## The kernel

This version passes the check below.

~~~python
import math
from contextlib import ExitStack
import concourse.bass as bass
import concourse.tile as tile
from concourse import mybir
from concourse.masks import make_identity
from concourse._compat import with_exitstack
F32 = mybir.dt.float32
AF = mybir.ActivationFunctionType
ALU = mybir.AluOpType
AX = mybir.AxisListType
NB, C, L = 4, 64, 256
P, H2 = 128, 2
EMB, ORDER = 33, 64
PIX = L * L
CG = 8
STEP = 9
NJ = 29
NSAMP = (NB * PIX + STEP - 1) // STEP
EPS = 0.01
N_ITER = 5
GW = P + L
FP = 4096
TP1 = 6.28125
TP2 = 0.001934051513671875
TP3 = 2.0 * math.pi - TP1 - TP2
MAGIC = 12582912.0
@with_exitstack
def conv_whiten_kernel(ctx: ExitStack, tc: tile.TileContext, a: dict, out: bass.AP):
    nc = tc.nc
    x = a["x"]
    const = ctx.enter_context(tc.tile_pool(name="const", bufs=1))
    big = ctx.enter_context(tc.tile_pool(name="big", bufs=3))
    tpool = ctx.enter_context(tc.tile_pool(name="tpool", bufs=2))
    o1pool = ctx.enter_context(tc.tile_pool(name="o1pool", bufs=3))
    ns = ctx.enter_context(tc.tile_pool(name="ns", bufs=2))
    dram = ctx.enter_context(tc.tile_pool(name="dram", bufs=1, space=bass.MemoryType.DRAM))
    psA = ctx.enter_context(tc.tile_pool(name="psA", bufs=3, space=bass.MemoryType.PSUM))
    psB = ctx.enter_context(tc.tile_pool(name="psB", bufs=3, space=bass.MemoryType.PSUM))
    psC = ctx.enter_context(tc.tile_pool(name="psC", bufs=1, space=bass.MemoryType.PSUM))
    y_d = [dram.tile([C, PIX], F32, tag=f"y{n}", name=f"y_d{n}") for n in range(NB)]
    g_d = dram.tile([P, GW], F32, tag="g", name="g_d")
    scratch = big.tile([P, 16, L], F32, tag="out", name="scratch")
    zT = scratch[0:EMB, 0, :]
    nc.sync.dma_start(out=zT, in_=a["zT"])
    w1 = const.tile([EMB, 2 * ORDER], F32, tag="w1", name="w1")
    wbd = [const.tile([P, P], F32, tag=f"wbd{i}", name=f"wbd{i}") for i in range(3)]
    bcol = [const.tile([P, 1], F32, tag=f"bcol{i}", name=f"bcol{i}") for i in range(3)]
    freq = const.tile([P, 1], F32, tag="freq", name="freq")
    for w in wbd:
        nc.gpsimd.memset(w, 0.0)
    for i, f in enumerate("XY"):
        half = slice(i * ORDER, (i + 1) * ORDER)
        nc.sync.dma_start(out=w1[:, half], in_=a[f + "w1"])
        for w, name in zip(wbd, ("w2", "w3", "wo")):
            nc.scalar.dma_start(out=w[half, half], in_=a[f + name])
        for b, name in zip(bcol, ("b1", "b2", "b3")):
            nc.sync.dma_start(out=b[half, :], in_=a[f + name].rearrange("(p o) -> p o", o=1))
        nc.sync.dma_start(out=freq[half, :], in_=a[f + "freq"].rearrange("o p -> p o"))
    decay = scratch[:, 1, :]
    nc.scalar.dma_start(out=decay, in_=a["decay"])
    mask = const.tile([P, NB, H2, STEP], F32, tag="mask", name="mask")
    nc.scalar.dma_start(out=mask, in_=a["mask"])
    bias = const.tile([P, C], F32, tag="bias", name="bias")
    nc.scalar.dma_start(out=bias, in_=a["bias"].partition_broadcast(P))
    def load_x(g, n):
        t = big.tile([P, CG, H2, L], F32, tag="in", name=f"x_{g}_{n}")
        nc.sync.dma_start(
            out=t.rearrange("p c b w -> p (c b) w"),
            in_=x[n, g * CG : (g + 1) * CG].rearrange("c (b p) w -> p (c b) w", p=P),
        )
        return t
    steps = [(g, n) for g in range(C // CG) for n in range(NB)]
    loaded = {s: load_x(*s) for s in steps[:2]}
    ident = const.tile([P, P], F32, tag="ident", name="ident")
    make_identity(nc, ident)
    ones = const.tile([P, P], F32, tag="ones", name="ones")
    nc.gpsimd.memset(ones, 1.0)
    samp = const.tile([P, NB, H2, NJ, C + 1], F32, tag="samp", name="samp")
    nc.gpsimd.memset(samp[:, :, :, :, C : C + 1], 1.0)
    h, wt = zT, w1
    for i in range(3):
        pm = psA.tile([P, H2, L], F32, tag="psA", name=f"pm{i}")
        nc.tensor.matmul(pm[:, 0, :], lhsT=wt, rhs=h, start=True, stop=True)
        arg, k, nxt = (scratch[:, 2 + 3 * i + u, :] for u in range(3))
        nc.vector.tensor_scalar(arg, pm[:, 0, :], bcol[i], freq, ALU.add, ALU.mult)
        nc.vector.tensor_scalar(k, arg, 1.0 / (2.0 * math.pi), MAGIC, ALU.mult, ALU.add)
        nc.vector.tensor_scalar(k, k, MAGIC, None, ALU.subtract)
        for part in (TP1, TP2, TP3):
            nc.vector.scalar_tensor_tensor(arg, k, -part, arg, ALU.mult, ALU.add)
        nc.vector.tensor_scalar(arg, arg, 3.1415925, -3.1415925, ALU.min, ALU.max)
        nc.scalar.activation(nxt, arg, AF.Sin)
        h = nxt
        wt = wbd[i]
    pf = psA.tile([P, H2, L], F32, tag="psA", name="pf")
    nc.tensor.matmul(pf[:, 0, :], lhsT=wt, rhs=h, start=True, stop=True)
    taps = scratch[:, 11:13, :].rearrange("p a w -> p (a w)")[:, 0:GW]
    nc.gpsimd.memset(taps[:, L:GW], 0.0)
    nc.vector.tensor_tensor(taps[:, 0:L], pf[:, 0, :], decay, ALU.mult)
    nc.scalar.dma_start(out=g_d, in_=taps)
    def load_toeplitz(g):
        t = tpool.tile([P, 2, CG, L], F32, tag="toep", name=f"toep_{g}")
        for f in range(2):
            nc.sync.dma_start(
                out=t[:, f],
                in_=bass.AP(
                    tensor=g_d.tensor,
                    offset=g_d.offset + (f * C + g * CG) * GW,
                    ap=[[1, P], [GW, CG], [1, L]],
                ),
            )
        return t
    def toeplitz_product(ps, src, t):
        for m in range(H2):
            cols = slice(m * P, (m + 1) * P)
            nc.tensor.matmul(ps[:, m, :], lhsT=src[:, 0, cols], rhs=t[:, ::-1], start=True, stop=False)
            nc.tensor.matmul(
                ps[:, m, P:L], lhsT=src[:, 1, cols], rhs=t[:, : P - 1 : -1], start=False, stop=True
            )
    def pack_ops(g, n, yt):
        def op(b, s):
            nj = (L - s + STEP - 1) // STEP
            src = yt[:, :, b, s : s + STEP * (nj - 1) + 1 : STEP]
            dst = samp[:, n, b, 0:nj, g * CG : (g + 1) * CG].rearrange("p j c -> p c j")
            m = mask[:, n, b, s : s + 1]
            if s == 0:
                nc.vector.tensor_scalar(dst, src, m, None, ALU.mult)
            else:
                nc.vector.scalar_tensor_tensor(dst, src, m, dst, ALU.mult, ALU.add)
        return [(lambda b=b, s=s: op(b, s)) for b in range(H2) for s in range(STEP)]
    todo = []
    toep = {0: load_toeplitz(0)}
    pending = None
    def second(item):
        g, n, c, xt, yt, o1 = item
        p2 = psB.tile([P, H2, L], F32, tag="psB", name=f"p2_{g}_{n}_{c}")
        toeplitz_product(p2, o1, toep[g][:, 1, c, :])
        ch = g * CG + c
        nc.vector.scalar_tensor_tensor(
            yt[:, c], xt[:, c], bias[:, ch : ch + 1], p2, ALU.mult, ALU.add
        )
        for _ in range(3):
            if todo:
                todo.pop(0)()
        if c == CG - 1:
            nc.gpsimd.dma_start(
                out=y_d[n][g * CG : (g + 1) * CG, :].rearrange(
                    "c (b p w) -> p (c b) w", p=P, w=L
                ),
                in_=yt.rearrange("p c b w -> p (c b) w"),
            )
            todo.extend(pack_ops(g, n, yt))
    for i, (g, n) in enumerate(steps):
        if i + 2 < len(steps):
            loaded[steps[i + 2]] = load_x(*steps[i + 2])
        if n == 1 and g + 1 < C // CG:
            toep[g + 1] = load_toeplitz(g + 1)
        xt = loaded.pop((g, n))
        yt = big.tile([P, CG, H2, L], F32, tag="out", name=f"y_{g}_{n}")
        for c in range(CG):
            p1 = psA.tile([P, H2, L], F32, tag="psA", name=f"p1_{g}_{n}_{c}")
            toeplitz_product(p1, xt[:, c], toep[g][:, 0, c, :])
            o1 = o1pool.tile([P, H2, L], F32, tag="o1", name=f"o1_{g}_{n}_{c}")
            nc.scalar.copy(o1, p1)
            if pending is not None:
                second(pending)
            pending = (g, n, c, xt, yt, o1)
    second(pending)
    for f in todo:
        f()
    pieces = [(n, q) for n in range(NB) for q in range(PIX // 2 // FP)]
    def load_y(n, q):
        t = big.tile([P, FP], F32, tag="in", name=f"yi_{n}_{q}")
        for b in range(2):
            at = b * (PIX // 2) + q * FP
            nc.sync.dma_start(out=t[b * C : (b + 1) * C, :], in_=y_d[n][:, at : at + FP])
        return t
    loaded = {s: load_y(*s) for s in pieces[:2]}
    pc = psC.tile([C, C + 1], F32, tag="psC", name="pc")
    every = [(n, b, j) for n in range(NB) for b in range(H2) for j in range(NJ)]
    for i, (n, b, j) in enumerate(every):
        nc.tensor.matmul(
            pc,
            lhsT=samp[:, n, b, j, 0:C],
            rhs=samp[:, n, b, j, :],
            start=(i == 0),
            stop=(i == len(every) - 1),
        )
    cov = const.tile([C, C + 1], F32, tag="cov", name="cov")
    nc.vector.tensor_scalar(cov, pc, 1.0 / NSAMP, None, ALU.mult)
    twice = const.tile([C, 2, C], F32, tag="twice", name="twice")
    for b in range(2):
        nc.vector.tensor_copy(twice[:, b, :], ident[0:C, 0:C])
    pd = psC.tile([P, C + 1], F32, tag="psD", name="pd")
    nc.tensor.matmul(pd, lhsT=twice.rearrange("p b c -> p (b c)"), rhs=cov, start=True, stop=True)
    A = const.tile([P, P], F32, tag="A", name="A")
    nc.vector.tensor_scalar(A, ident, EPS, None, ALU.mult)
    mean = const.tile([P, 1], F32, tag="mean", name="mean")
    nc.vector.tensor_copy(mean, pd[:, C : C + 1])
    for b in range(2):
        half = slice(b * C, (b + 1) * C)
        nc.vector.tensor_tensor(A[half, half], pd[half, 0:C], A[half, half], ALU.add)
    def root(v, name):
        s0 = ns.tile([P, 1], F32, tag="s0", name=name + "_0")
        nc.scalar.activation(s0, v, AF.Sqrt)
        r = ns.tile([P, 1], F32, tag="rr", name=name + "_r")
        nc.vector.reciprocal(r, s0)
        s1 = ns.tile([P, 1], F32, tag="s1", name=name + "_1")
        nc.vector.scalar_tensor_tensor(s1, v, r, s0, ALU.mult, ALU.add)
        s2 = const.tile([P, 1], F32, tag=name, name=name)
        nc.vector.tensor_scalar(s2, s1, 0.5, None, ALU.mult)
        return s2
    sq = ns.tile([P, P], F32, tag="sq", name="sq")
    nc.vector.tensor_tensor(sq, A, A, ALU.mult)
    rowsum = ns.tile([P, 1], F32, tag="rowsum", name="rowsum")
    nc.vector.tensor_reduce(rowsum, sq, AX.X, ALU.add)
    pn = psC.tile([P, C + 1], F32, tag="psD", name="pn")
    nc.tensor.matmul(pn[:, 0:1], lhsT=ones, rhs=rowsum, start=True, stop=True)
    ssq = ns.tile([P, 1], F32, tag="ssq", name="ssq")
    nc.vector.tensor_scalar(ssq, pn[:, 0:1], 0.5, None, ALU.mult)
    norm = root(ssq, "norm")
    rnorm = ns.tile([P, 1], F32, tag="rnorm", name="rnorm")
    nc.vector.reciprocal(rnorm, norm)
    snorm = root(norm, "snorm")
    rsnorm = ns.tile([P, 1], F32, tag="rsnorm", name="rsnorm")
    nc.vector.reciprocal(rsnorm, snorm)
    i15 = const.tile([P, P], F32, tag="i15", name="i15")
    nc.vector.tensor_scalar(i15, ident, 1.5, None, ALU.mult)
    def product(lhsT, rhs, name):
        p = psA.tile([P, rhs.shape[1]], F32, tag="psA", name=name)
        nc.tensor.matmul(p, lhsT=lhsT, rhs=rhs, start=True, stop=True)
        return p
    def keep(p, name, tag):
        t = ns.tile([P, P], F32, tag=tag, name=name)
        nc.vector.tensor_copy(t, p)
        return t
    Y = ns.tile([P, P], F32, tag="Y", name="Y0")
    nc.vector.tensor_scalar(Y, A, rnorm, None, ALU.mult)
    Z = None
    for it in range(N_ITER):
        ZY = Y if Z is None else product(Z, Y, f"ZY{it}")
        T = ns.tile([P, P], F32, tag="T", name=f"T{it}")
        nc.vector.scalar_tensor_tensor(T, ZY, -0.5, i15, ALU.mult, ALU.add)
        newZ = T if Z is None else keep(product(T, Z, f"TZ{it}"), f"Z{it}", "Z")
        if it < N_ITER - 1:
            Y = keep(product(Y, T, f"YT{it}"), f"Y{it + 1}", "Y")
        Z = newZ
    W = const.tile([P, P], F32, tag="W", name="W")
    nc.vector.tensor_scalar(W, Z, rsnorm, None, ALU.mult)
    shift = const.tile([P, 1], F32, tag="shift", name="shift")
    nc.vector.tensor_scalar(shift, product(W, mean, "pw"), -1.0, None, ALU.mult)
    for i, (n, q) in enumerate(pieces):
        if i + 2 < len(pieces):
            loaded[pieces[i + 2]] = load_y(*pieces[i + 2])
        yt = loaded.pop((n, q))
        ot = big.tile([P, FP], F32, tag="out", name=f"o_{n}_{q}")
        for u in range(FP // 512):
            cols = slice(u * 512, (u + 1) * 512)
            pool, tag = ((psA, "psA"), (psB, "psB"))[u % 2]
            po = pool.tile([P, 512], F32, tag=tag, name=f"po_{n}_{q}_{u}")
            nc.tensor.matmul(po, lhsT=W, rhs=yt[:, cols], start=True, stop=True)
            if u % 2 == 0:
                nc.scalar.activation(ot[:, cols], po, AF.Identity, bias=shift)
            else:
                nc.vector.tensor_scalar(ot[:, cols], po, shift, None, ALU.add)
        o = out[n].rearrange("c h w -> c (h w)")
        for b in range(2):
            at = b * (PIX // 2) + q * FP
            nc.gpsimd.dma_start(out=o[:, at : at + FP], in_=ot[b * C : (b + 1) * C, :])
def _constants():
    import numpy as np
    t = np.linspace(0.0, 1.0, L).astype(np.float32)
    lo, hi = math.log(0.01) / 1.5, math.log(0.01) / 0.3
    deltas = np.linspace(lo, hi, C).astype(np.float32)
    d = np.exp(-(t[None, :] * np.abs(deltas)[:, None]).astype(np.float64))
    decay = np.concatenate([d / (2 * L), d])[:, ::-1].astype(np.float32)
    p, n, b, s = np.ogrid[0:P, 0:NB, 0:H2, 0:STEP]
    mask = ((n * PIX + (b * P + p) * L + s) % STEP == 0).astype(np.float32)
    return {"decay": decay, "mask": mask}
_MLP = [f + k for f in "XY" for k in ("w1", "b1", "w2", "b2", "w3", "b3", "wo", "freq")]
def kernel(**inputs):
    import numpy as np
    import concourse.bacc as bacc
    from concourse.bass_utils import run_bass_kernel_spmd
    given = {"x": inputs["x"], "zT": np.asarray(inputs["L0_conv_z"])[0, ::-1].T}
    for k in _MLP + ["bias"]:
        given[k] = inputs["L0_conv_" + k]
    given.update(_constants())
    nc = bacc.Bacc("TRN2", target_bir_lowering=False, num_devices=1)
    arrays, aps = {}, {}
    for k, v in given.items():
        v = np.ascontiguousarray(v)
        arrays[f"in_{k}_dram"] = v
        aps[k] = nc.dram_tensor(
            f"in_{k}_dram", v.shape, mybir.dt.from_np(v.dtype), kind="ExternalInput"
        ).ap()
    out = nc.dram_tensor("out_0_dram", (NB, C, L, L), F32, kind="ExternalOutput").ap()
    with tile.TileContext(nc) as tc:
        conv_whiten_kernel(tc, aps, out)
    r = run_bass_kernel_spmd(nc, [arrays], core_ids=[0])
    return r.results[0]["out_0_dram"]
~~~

What the exercise asks
Copy exactly the lines above, starting at the opening line and finishing at the line in which "ALU = mybir.AluOpType" occurs.

Result
## The kernel

This version passes the check below.

~~~python
import math
from contextlib import ExitStack
import concourse.bass as bass
import concourse.tile as tile
from concourse import mybir
from concourse.masks import make_identity
from concourse._compat import with_exitstack
F32 = mybir.dt.float32
AF = mybir.ActivationFunctionType
ALU = mybir.AluOpType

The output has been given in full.